**THE TASK:** Would you count the lines of the listing that carry the word "issues"? Give only the resulting number.

**SOURCE MATERIAL:**
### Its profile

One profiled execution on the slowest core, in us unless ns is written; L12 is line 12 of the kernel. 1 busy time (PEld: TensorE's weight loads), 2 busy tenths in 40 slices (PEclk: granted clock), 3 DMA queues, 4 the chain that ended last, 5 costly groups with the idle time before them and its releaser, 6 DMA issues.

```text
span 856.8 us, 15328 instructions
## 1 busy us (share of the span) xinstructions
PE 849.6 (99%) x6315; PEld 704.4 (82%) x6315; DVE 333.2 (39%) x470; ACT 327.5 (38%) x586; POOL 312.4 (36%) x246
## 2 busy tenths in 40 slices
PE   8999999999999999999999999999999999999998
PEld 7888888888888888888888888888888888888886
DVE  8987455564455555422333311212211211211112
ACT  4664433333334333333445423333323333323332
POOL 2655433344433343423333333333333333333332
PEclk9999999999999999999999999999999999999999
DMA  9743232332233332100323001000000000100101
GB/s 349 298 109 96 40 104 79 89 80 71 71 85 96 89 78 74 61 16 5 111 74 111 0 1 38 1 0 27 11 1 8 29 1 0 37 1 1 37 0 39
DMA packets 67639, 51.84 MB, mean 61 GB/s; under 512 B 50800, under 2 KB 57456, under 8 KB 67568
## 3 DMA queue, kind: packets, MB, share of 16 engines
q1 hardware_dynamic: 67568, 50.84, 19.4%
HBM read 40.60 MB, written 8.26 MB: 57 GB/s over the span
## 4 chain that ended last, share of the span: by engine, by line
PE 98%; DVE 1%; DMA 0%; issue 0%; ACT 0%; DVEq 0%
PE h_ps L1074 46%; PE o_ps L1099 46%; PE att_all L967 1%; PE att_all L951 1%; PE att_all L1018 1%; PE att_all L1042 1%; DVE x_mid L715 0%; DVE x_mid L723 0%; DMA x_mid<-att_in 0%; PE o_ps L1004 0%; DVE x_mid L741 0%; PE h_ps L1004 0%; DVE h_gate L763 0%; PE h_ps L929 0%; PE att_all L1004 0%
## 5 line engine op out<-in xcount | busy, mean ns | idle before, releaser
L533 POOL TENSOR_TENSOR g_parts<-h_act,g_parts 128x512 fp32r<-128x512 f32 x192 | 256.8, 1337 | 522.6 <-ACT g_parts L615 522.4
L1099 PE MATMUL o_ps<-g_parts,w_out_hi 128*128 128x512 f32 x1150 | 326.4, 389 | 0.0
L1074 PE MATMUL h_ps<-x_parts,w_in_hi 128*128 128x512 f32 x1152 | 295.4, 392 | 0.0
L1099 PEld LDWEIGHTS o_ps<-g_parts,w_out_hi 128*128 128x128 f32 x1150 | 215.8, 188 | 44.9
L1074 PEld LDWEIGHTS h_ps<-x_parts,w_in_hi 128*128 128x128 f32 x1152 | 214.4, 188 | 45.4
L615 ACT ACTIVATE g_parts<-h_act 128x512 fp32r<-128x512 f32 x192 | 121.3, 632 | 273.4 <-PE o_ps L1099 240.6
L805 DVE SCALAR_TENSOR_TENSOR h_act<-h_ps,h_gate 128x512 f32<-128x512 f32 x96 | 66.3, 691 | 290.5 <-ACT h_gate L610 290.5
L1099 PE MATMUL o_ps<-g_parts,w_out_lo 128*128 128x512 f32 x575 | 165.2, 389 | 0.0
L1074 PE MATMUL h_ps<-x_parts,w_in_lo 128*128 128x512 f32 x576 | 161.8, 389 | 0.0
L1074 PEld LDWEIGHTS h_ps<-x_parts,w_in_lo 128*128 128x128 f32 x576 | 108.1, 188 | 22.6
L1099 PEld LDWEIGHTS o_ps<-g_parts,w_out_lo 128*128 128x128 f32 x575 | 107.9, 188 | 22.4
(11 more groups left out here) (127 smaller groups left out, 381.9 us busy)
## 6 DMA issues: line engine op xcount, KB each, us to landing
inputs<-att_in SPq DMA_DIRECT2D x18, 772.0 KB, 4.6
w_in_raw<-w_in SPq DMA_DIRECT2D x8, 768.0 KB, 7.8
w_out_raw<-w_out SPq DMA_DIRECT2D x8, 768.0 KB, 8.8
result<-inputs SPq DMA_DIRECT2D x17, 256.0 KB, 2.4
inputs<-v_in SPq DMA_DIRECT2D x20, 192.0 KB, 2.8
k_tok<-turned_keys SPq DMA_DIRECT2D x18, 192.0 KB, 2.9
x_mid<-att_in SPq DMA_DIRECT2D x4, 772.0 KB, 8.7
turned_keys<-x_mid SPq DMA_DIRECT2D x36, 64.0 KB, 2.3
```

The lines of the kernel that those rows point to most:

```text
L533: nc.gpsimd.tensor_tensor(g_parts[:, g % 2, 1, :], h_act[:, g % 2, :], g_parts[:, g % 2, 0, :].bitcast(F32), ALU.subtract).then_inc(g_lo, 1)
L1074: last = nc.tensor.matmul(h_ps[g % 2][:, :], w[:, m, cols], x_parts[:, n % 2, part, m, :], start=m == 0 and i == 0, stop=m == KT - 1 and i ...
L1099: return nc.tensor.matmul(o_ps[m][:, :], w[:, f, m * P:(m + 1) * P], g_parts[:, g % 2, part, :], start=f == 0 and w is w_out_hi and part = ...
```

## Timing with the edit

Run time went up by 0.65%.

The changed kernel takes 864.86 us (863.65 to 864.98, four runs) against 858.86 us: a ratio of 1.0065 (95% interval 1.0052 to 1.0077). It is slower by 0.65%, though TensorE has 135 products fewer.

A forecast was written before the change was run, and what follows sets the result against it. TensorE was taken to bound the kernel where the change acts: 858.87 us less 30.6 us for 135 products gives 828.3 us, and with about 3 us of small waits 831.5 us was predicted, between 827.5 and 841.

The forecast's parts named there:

**RESULT FOR THIS EXERCISE:** 2